The Telegraph-Herald was delighted to run Jimmy's letter; indeed, to Mrs. Kress's great astonishment, the letter made the front pages of newspapers all over the U.S. For the most part, it contained a lively, although almost certainly inaccurate account of the mysterious Sept. 18th destroyer action in the Tonkin Gulf. Wrote young Kress: "We picked up about seven contacts on the radar screen. The Edwards blew two of them out of the water for certain and shot up another one. I don't know if the Morton destroyed any or not. One of them boats like to got us. It was trying to sneak up on our rear end and almost succeeded. It came to within 2,000 yards before we blew it up."
Jimmy Kress's letter was just one more embarrassment to a Pentagon already embarrassed by the third Tonkin Gulf incident. The incident came at a time when Barry Goldwater was trying to make a political issue out of Washington's ability to maintain instant communications with combat areas. When he first got the word, Defense Secretary Robert McNamara broke off a news conference, canceled a speaking engagement that had been scheduled for Chicago later that day.
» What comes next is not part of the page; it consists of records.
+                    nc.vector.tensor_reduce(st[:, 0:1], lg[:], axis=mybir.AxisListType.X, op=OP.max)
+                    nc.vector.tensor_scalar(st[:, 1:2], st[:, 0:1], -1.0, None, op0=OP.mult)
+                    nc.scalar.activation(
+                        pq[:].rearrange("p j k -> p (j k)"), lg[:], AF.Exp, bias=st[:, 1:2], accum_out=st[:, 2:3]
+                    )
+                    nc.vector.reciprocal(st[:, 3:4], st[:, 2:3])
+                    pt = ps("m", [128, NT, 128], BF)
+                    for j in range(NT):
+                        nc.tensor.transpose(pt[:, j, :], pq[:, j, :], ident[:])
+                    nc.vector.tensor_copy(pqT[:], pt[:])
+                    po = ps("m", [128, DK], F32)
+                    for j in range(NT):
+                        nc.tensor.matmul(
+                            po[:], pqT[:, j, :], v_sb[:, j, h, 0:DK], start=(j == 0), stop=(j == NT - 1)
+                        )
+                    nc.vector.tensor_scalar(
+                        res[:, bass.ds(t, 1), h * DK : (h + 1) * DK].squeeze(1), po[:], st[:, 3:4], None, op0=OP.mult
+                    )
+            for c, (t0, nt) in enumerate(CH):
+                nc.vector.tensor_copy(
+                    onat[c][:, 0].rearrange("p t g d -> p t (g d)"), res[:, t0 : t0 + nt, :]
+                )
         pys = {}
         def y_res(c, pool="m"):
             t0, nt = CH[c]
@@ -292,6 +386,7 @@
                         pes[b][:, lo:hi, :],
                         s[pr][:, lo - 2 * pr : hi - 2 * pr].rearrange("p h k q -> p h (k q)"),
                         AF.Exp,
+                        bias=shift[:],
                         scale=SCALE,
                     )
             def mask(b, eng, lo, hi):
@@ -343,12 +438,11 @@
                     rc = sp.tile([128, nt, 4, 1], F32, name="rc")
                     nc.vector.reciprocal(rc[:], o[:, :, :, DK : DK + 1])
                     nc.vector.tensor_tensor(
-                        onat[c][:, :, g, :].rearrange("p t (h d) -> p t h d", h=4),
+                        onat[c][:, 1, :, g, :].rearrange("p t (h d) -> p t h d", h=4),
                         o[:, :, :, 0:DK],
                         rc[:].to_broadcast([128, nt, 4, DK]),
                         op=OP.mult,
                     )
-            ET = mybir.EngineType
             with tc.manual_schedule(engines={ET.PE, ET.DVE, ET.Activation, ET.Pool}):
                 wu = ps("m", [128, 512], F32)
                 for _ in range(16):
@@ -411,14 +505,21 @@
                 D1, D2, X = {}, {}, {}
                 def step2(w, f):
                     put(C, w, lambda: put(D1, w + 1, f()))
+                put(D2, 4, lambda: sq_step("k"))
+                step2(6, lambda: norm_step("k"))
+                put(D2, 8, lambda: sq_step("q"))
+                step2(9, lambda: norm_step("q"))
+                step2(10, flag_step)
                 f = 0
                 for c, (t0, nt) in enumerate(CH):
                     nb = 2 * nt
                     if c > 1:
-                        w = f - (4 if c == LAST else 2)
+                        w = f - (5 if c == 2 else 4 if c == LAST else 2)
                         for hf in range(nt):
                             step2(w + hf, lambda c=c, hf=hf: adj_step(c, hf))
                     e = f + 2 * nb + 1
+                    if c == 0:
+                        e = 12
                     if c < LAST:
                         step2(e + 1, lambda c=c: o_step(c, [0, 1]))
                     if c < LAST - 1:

Some 24 hours later, McNamara announced that two U.S. destroyers in the Tonkin Gulf had been approached by "four unidentified vessels with hostile intent." The destroyers fired, and the craft disappeared. But there were so many conflicting accounts of the action that the Pentagon finally sent an investigating team to the area. Returning to Washington, the investigators said only that they had verified two of the radar contacts, but "there may have been more."
The Defense Department also refused to reveal the names of the destroyers on the claim that they carried highly secret electronic snooping gear. But after Jimmy Kress's letter, the Pentagon grudgingly confirmed that the destroyers were, in fact, the Morton and the Richard S. Edwards. After all, how can you stay mum when Mom out there in Dubuque wants the folks to know where her boy is?